- [Data records]:
..........
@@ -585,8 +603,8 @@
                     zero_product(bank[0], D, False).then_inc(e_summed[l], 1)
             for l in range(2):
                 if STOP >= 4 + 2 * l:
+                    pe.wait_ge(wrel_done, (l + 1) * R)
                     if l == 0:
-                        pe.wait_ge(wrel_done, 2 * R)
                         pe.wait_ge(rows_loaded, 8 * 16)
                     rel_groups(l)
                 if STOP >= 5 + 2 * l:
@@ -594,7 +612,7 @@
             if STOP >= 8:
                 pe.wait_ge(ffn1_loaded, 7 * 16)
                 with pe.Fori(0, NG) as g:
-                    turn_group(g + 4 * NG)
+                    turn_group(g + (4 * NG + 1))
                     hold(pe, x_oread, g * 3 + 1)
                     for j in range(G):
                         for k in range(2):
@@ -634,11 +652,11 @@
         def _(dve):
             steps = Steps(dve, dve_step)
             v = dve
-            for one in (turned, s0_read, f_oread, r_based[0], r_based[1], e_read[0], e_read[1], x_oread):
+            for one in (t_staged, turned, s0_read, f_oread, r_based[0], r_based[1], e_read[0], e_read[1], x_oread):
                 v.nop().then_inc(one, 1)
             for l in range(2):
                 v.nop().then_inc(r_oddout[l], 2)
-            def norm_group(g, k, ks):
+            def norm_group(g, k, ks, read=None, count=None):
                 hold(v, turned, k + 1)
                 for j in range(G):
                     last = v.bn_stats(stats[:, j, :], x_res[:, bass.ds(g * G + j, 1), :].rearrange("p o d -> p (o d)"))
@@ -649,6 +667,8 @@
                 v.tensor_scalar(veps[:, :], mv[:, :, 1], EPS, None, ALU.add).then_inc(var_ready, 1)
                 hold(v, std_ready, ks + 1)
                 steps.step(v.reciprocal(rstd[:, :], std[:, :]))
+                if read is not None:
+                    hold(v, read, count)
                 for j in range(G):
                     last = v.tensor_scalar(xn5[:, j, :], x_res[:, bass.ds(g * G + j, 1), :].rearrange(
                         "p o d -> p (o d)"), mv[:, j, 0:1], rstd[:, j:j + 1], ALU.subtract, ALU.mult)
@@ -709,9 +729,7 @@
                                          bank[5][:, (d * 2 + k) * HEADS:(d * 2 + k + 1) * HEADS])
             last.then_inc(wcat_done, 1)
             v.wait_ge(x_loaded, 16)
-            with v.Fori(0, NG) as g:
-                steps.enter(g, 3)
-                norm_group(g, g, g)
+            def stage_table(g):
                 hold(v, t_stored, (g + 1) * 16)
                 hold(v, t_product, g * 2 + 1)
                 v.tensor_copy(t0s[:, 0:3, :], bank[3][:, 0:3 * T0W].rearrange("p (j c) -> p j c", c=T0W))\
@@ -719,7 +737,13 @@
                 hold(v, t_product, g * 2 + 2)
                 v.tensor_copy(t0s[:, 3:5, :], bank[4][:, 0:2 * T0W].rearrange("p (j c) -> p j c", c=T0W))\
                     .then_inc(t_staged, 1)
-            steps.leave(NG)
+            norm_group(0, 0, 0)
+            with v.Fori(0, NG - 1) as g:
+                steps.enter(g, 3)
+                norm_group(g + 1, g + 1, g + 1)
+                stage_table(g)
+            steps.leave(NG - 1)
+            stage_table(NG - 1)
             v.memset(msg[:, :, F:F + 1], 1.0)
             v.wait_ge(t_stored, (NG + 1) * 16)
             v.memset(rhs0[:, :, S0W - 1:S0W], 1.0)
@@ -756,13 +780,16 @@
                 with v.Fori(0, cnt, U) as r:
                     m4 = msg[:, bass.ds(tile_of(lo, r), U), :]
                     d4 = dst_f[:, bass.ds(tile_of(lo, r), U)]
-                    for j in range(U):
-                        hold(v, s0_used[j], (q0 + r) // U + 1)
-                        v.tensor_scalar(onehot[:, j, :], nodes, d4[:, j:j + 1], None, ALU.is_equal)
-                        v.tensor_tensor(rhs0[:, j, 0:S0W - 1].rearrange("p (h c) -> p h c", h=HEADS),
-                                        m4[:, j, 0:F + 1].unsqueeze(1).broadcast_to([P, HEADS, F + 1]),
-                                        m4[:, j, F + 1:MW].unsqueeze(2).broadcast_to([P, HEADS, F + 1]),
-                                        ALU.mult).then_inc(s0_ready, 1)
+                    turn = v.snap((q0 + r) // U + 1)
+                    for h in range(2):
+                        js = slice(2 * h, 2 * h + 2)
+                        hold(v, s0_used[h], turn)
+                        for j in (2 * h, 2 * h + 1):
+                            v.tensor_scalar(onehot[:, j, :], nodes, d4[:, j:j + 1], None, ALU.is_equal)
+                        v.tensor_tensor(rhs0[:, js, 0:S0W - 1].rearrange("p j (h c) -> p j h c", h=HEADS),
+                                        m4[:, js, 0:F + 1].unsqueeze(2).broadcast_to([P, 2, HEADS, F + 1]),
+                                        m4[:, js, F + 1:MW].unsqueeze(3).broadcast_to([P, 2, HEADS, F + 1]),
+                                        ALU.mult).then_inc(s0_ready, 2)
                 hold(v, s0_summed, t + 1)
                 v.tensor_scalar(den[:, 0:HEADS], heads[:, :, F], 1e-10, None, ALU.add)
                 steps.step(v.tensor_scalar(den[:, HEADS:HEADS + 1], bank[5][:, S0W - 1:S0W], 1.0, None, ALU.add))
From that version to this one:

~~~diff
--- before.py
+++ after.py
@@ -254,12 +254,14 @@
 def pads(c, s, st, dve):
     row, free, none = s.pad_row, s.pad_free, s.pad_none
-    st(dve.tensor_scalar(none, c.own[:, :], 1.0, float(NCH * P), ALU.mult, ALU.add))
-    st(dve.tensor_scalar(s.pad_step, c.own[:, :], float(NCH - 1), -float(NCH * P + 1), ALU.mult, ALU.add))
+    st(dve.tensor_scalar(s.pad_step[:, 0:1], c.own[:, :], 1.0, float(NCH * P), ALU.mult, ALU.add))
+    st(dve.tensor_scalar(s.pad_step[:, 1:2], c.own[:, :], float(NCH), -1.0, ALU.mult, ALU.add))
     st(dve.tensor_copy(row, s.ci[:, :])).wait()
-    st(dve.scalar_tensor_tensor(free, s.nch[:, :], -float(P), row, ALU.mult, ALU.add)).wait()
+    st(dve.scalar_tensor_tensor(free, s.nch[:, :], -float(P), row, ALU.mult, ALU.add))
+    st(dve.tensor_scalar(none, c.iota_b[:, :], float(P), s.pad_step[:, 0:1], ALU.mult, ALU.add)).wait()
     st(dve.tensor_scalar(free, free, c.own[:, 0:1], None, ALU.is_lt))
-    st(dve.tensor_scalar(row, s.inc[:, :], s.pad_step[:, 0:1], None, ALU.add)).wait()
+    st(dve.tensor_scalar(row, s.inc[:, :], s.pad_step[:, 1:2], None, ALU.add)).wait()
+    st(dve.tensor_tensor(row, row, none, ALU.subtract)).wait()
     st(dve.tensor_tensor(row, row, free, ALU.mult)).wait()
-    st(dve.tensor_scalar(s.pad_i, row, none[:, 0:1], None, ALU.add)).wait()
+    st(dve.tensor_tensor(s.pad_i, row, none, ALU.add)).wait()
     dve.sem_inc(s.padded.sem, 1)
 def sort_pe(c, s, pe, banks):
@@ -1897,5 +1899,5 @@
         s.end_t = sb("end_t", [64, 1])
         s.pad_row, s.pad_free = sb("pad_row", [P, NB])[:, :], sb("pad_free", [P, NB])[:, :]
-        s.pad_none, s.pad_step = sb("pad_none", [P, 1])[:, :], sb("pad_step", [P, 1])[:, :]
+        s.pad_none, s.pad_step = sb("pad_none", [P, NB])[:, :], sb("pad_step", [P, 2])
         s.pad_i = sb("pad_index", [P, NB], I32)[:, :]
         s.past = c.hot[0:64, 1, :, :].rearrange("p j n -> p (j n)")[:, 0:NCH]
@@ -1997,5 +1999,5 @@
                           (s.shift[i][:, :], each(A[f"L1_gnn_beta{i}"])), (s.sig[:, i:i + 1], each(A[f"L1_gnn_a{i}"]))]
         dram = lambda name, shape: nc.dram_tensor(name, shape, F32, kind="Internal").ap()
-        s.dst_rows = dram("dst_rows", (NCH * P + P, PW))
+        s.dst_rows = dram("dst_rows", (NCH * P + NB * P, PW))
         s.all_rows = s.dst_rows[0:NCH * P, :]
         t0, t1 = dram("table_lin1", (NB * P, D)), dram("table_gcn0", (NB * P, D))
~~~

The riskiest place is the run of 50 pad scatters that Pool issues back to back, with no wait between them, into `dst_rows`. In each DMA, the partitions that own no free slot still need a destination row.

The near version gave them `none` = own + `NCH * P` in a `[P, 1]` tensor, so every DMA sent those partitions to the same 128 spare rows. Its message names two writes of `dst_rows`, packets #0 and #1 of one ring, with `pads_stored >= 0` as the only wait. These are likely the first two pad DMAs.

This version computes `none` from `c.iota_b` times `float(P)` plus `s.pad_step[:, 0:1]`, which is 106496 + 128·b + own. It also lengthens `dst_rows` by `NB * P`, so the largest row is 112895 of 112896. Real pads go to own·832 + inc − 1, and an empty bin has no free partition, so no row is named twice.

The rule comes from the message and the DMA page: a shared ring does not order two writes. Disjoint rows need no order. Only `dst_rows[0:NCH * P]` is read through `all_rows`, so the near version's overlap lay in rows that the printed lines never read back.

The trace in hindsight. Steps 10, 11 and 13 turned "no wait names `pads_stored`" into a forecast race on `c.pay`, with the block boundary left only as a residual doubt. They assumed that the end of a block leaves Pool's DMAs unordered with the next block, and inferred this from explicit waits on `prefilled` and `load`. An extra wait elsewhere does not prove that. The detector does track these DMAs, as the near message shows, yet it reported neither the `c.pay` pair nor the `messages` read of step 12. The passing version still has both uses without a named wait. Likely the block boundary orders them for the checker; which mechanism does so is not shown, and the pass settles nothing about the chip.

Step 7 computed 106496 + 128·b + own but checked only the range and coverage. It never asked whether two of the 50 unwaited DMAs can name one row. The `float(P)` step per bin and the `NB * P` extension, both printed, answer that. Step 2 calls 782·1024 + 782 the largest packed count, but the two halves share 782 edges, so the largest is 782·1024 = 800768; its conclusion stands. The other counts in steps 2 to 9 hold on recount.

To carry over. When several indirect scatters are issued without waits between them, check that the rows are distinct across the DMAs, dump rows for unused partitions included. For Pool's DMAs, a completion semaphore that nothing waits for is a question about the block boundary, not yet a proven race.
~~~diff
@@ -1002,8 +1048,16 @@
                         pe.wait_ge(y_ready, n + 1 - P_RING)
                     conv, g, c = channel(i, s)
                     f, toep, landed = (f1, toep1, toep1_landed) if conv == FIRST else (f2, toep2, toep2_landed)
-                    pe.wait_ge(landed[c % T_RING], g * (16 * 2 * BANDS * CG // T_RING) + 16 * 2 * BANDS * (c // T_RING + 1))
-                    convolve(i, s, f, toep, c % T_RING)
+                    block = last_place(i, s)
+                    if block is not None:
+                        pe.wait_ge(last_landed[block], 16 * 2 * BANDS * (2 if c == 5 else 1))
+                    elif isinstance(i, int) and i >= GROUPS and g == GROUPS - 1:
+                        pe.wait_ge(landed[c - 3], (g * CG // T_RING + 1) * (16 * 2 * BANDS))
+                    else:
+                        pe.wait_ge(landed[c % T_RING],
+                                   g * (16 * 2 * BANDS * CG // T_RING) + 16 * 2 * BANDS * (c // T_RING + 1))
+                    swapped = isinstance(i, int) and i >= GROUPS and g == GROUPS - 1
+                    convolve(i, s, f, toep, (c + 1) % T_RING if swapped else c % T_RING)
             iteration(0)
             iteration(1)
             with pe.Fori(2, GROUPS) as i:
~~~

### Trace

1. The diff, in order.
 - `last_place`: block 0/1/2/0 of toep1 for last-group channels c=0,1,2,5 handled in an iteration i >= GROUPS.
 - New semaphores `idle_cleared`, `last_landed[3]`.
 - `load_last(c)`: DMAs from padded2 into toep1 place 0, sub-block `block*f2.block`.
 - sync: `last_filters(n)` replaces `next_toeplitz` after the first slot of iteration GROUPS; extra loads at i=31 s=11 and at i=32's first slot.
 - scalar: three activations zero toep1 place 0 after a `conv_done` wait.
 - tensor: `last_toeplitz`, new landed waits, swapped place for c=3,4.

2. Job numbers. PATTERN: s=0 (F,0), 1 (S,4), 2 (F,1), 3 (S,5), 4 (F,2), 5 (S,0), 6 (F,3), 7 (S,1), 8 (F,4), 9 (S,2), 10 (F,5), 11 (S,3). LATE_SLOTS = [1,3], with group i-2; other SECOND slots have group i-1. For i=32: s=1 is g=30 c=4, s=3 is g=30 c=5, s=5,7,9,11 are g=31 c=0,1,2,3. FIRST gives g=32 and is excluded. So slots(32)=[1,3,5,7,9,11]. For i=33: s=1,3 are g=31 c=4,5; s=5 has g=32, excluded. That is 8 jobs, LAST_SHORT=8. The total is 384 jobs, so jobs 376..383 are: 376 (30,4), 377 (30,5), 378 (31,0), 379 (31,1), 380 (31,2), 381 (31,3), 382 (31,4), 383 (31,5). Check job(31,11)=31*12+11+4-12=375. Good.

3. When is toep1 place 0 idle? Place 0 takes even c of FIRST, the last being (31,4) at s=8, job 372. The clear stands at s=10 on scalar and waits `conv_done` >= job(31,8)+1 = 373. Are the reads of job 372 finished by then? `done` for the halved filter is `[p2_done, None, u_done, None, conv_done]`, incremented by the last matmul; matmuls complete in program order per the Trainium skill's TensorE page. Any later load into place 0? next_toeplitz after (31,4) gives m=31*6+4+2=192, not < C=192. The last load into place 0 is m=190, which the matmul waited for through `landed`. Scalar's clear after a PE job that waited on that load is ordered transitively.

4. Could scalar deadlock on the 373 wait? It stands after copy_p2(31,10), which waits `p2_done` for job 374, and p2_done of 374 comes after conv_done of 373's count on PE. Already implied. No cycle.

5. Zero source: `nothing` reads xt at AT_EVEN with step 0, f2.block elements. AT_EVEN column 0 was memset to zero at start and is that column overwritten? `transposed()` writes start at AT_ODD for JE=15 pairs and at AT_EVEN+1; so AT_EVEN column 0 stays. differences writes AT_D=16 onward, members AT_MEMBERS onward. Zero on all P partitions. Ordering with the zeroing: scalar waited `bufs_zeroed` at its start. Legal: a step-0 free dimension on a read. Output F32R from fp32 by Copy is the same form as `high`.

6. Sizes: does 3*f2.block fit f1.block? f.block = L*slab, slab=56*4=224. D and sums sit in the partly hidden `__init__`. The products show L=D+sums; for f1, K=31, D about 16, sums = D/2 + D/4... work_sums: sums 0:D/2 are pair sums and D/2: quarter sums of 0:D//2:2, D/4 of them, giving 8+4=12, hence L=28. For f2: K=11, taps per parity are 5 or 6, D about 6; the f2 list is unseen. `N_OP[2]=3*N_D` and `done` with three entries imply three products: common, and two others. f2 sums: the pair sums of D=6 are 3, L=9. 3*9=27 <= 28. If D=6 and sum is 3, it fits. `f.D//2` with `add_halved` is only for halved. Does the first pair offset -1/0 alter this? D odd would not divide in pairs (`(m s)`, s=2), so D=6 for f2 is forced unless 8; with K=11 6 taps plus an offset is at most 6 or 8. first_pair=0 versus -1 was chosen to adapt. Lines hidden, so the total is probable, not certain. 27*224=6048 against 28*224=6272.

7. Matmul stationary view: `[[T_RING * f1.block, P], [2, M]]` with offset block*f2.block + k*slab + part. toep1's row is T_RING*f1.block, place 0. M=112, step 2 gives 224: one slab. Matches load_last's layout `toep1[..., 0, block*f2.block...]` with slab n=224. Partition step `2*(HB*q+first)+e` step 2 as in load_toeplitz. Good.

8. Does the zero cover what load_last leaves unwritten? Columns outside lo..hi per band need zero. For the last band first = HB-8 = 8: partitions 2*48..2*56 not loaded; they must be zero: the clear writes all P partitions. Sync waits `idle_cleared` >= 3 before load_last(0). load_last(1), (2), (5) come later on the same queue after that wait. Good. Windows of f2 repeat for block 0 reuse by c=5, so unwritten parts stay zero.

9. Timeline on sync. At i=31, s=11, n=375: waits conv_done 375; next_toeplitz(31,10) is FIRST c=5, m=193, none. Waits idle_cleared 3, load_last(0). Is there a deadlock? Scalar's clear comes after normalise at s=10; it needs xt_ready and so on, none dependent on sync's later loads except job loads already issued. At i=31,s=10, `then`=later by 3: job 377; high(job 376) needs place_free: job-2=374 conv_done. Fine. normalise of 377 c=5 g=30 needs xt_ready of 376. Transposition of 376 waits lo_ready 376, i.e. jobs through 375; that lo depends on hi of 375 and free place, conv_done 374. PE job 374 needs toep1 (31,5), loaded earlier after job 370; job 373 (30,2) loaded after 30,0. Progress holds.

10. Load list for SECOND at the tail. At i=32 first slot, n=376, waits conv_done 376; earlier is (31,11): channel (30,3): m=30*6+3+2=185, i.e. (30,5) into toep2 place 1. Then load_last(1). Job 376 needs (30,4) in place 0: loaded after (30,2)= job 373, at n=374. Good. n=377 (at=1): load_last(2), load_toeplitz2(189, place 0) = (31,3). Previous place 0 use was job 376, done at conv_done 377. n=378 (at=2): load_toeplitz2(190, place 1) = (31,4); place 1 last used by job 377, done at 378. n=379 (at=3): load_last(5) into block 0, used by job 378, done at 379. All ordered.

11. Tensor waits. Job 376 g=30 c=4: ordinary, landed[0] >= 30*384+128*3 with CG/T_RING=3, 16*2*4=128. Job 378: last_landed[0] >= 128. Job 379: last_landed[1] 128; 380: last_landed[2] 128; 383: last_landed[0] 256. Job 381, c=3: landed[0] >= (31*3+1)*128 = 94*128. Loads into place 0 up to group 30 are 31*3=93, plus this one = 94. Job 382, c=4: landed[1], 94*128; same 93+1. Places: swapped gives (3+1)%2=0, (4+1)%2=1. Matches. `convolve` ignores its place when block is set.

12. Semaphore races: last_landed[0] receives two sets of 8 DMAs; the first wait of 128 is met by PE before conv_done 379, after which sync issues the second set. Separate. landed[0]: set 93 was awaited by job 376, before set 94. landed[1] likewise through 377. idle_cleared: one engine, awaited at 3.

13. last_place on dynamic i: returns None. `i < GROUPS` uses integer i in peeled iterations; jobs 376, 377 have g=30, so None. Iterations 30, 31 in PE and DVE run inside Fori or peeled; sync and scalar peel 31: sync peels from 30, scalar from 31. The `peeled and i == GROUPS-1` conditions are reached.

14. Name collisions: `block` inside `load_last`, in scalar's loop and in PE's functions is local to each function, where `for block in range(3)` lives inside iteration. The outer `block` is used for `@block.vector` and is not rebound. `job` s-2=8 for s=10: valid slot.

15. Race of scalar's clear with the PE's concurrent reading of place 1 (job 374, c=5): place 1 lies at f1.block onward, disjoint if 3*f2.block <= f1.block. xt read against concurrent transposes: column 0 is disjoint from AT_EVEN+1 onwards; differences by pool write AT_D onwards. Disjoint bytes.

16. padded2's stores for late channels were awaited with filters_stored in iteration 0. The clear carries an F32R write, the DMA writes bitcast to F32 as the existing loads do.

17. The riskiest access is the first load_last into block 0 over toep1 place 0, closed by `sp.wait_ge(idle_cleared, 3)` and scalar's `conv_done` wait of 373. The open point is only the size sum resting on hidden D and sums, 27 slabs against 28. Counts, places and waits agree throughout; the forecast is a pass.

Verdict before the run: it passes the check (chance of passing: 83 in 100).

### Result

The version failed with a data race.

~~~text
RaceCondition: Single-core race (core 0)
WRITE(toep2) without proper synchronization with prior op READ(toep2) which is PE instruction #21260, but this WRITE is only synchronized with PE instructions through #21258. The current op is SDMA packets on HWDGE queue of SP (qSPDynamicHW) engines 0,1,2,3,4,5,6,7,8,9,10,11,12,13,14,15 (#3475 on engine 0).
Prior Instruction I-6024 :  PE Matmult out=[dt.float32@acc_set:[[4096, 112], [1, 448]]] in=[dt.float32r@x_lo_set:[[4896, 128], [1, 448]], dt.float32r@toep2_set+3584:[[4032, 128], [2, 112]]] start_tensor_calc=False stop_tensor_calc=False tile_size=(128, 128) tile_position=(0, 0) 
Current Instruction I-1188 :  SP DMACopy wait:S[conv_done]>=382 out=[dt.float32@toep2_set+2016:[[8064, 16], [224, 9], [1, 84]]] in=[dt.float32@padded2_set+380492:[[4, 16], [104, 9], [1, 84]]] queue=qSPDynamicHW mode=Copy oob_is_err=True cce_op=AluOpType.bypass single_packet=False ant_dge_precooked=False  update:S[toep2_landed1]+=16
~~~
..........
- [WHAT YOU SHOULD DO]: Exactly one number is the answer: how many lines in the data include the word "awaited".

- [TASK SOLUTION]: 2